Islam Politik atau Politik Islam?

Oleh: Abdul Rohman Sukardi

 

 

Gerakan “Islam politik”. Dalam tulisan ini diartikan sebagai gerakan politik dengan menjadikan Islam sebagai jargon, slogan, identitas atau magnet isu. Berbeda dengan gerakan “Politik Islam”. Ialah gerakan politik dengan menjadikan Islam sebagai sumber nilai etis. Termasuk orientasi dan etika dalam berpolitik.

Perbedaan keduanya menjadi tipis. Oleh saling berkelindan terminologi dan slogan. Mana gerakan “Islam Politik” dan mana gerakan “Politik Islam”menjadi tupang tindih. Menjadi kabur.  Gerakan “Islam Politik” sering dimaknai sebagai gerakan “Politik Islam”. Gerakan “Politik Islam” sering dicederai atau dibajak oleh agenda gerakan “Islam Politik”.

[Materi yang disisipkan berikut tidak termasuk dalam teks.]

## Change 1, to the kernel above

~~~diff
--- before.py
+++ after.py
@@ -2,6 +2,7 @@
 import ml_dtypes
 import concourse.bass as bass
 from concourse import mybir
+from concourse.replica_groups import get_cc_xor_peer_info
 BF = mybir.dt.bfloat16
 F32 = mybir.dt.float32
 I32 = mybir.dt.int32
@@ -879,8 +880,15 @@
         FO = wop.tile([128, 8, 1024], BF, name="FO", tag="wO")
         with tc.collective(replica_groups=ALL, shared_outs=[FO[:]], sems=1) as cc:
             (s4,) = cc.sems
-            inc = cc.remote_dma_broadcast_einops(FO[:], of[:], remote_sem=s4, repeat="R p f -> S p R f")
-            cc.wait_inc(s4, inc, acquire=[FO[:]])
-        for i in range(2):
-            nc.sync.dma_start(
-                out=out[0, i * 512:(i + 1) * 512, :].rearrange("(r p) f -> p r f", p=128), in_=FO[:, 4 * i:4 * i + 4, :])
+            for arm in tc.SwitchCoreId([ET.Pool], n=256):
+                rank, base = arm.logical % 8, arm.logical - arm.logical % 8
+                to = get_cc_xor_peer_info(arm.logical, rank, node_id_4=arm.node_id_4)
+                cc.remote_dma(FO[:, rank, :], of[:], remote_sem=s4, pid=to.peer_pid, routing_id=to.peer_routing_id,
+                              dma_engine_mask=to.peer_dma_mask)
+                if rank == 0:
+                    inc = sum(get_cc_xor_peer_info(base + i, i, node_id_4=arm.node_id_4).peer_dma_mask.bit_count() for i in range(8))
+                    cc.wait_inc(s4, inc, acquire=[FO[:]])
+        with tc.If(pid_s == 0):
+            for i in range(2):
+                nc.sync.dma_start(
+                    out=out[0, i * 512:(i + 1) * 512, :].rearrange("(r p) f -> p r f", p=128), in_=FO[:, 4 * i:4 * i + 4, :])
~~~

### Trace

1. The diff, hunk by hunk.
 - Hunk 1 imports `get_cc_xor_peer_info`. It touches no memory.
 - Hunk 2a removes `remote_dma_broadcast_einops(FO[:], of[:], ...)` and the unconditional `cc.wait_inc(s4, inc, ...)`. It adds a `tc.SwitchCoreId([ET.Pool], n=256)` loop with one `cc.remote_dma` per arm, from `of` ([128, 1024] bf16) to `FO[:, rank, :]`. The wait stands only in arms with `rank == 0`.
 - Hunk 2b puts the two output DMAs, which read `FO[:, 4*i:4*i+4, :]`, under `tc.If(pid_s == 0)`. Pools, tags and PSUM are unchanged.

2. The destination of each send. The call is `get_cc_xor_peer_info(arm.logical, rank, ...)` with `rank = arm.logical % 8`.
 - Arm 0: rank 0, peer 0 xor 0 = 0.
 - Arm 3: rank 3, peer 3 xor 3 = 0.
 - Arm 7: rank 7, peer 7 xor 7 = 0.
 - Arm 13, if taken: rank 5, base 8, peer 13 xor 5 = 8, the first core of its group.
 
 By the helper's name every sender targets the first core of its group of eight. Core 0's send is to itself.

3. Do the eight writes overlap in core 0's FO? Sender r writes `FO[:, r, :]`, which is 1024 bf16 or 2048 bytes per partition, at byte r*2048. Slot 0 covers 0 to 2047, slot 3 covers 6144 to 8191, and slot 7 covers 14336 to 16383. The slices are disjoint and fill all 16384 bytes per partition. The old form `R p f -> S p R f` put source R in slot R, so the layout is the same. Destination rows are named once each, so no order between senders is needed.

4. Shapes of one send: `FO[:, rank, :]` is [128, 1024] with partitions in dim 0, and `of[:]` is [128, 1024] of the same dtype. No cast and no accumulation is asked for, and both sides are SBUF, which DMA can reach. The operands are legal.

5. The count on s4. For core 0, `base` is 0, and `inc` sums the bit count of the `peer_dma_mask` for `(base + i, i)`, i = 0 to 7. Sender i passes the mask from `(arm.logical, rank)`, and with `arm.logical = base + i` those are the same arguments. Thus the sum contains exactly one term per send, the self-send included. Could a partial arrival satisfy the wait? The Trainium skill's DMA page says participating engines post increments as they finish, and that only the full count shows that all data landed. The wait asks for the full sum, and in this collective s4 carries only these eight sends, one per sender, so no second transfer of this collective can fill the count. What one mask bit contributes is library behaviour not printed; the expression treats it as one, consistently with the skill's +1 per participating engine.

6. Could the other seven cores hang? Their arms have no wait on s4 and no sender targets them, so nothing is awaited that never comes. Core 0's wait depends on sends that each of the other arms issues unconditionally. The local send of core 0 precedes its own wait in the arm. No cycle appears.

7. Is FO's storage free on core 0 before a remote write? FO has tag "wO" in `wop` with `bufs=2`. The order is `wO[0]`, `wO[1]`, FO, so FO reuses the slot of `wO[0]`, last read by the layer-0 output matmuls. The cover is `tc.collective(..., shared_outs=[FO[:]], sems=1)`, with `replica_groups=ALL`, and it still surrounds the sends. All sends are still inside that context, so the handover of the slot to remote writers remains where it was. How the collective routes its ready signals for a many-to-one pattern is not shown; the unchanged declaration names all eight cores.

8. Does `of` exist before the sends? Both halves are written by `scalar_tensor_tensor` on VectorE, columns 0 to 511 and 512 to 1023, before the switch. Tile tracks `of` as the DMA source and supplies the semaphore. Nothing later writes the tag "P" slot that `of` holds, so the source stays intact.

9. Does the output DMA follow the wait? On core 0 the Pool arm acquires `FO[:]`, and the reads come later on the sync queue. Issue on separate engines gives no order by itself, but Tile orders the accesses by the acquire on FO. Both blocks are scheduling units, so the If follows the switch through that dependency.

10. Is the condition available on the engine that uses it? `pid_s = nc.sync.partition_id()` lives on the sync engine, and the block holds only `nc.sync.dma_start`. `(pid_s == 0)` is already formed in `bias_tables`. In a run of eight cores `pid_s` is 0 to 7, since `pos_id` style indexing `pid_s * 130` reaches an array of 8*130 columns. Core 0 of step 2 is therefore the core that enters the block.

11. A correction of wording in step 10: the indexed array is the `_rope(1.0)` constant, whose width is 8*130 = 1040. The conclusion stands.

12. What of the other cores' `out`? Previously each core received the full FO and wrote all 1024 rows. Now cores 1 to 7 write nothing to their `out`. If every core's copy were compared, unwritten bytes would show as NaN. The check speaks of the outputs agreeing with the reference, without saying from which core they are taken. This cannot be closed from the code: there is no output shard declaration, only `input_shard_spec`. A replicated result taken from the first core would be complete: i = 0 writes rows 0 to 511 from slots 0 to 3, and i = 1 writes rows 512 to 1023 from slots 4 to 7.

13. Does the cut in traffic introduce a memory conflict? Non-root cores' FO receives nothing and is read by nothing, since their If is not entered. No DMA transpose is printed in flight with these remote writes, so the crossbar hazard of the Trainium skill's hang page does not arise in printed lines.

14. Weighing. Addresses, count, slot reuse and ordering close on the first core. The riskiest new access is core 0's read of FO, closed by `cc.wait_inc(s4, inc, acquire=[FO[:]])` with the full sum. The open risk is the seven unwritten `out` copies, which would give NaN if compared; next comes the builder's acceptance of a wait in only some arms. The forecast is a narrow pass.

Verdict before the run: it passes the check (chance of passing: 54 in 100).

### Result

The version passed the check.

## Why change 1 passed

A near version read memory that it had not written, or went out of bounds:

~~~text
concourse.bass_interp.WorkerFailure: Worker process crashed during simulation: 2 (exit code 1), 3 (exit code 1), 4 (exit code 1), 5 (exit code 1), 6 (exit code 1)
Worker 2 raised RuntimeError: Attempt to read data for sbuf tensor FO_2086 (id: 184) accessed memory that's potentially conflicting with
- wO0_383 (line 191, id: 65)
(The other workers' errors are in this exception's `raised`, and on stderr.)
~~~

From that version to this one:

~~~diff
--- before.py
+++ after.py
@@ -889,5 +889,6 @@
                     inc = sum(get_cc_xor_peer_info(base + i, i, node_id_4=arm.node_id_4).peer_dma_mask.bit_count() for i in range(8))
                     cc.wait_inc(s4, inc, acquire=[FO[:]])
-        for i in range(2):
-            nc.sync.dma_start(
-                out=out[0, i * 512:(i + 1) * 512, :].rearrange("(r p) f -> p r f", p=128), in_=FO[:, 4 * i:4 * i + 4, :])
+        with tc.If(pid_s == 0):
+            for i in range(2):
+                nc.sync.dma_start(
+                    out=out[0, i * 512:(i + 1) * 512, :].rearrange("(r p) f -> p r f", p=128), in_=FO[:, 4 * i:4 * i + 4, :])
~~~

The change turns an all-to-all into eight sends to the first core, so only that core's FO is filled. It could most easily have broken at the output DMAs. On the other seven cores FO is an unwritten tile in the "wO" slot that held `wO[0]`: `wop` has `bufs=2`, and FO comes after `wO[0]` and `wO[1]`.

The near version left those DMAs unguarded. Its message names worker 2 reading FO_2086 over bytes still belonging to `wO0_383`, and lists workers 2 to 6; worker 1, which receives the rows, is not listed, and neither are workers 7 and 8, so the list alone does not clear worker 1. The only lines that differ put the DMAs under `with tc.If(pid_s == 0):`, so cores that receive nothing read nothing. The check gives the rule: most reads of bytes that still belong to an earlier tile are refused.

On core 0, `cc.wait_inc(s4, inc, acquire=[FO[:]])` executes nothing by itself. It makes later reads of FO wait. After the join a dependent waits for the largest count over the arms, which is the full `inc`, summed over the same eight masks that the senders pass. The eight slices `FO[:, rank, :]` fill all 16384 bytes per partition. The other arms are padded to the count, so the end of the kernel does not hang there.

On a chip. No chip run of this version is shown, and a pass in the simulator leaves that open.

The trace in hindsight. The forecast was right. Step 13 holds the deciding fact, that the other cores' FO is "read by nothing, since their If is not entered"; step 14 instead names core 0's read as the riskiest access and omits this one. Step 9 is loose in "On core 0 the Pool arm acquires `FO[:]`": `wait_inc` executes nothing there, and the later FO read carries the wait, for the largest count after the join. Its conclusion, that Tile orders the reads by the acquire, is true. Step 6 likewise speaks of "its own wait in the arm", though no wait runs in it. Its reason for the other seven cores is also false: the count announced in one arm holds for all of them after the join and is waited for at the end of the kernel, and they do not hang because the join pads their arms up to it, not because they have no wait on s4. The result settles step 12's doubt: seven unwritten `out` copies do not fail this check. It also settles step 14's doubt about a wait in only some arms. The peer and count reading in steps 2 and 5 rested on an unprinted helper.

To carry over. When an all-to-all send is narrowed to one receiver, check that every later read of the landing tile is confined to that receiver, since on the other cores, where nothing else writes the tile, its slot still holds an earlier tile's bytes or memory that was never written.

Istilah pertama mengacu pada strategi menjadikan Islam sebagai alat menghimpun simpati, dukungan, maupun penguatan militansi dalam pencapaian agenda pragmatisme politik. Istilah kedua lebih menekanan pada perjuangan nilai-nilai Islam subtantif melalui gerakan politik.

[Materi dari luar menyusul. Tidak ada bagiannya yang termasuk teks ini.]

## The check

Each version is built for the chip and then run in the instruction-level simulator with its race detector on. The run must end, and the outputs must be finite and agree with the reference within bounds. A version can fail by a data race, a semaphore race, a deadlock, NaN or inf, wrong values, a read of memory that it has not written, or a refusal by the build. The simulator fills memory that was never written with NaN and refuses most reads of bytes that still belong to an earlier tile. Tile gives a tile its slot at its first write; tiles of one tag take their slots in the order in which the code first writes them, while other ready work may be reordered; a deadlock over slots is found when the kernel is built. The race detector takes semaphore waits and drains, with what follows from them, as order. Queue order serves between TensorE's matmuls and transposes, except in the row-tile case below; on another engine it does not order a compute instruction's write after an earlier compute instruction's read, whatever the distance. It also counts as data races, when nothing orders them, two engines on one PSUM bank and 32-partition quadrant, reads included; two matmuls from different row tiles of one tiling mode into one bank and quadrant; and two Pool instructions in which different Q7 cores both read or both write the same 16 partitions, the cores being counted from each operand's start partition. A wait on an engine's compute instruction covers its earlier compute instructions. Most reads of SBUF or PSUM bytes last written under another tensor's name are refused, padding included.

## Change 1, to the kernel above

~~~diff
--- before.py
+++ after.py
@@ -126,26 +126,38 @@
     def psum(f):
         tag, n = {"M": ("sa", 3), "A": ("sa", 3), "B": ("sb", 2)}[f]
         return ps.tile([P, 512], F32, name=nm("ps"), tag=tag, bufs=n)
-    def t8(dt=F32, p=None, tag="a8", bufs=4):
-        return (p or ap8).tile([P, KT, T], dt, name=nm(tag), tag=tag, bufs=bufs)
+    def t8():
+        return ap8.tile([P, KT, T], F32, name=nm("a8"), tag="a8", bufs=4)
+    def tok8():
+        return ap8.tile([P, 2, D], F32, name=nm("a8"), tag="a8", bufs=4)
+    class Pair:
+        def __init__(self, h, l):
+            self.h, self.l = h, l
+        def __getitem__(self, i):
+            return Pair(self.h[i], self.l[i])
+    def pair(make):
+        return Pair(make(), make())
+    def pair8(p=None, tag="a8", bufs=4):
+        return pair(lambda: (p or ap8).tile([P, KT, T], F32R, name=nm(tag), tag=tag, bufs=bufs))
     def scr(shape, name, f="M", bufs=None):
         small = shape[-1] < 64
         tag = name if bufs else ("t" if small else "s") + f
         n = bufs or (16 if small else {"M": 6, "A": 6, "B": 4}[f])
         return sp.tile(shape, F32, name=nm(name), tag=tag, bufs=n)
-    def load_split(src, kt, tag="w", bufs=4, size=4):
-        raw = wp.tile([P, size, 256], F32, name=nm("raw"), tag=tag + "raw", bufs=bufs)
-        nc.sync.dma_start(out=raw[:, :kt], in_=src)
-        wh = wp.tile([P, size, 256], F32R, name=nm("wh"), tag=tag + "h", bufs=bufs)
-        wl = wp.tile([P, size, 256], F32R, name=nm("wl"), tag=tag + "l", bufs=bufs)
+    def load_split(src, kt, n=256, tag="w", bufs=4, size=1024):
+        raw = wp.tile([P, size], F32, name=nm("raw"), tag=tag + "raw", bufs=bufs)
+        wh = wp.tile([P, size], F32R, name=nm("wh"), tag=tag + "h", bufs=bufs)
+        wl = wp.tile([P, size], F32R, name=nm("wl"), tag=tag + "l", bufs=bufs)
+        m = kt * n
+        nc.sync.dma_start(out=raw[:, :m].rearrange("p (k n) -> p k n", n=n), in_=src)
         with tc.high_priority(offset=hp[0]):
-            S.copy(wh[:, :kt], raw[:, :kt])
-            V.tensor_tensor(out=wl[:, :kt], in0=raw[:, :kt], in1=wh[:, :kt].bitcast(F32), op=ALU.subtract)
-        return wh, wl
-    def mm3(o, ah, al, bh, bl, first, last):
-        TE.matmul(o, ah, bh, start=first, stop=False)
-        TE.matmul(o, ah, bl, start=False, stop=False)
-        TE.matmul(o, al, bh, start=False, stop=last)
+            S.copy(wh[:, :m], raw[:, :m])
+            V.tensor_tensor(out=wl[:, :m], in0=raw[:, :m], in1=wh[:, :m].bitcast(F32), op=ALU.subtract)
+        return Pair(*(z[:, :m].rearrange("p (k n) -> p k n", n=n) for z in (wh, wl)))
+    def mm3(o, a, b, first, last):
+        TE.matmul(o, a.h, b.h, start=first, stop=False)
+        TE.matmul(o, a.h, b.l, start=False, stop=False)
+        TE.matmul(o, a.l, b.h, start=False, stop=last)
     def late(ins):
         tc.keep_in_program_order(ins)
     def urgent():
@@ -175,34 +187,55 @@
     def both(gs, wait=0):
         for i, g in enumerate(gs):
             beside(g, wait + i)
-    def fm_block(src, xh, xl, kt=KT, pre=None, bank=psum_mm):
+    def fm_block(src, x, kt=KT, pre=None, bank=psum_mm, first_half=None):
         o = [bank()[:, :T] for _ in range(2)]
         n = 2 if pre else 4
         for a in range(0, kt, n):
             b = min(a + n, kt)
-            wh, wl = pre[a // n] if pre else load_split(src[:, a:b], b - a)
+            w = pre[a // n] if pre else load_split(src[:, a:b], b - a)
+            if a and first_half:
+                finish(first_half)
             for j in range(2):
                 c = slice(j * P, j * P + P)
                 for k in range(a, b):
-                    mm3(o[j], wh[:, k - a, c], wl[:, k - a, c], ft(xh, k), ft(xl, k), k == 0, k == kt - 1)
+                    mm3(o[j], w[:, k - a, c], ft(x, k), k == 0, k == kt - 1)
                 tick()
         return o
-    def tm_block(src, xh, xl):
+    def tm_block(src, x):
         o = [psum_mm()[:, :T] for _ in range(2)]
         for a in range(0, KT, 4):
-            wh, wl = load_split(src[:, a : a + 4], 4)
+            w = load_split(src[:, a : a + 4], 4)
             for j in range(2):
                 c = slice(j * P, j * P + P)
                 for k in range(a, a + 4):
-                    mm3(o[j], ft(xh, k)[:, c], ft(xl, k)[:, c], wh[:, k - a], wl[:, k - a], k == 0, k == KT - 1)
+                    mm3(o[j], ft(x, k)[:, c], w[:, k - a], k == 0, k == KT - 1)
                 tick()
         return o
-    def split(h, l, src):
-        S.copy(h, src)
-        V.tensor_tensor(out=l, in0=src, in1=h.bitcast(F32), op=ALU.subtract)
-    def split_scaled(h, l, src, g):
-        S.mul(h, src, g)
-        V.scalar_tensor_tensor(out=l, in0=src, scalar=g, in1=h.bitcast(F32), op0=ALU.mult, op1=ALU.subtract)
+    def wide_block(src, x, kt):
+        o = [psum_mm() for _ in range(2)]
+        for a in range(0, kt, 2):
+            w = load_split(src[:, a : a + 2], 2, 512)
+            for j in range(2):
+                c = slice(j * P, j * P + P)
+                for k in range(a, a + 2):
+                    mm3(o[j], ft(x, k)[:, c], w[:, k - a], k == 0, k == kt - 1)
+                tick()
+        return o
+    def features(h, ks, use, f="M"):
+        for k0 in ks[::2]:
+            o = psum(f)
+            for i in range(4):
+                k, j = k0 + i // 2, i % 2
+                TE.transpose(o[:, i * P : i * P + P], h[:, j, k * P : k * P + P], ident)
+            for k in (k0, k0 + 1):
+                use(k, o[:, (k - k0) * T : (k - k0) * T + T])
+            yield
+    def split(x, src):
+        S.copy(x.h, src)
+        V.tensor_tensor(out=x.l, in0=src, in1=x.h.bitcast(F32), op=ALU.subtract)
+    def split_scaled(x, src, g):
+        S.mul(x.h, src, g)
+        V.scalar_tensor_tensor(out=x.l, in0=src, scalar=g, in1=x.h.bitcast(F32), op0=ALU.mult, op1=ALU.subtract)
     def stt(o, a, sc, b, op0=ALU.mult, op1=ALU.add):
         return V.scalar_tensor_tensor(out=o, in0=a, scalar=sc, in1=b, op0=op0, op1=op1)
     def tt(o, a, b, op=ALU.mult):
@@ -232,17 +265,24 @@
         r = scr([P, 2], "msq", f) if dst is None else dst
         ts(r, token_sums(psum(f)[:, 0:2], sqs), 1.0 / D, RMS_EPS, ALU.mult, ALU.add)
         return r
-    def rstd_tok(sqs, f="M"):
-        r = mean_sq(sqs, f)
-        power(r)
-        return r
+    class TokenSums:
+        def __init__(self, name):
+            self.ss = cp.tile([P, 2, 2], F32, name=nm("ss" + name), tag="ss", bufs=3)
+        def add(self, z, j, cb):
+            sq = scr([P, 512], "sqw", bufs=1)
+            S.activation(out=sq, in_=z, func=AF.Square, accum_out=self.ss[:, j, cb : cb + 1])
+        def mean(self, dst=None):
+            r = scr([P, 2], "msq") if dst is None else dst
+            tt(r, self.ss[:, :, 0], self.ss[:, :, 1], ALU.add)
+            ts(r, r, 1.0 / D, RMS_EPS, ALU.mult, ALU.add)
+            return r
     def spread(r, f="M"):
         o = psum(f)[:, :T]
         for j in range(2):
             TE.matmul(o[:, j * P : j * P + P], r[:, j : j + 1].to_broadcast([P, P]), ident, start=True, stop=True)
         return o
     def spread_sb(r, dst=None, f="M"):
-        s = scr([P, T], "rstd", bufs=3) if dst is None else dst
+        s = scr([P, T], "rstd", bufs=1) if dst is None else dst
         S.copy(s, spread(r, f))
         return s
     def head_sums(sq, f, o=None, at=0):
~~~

Tarik ulur atau ketegangan keduanya telah berlangsung lama. Bukan saja semenjak era Sarekat Islam (SI): 1902. Bahkan semenjak era kasultanan. Ketika komunitas muslim Nusantara mulai mebgorganisir agenda-agenda politiknya.

SI melahirkan generasi perumus kontitusi generasi awal. Produknya berupa UUD 1945. Didalamnya penuh muatan idiologi politik Islami. Sebagaimana terkonstruksi dalam preambule, Pancasila, maupun batang tubuh, UUD 1945.

Pada era konstituante (1955-1959), gerakan Islam politik diwarnai ketegangan. Antara formalisme Islam dan Islam substantif. Diealektika itu dikenal dengan perumpamaan “Minyak Samin cap babi atau minyak babi cap onta”. Artinya “Islam subtantif tanpa harus terjebak simbolisme, atau Islam simbolistik akan tetapi susbtansinya bukan Islam”. Dialektika itu melahirkan kompromi, kembali pada UUD 1945.

Lihat juga...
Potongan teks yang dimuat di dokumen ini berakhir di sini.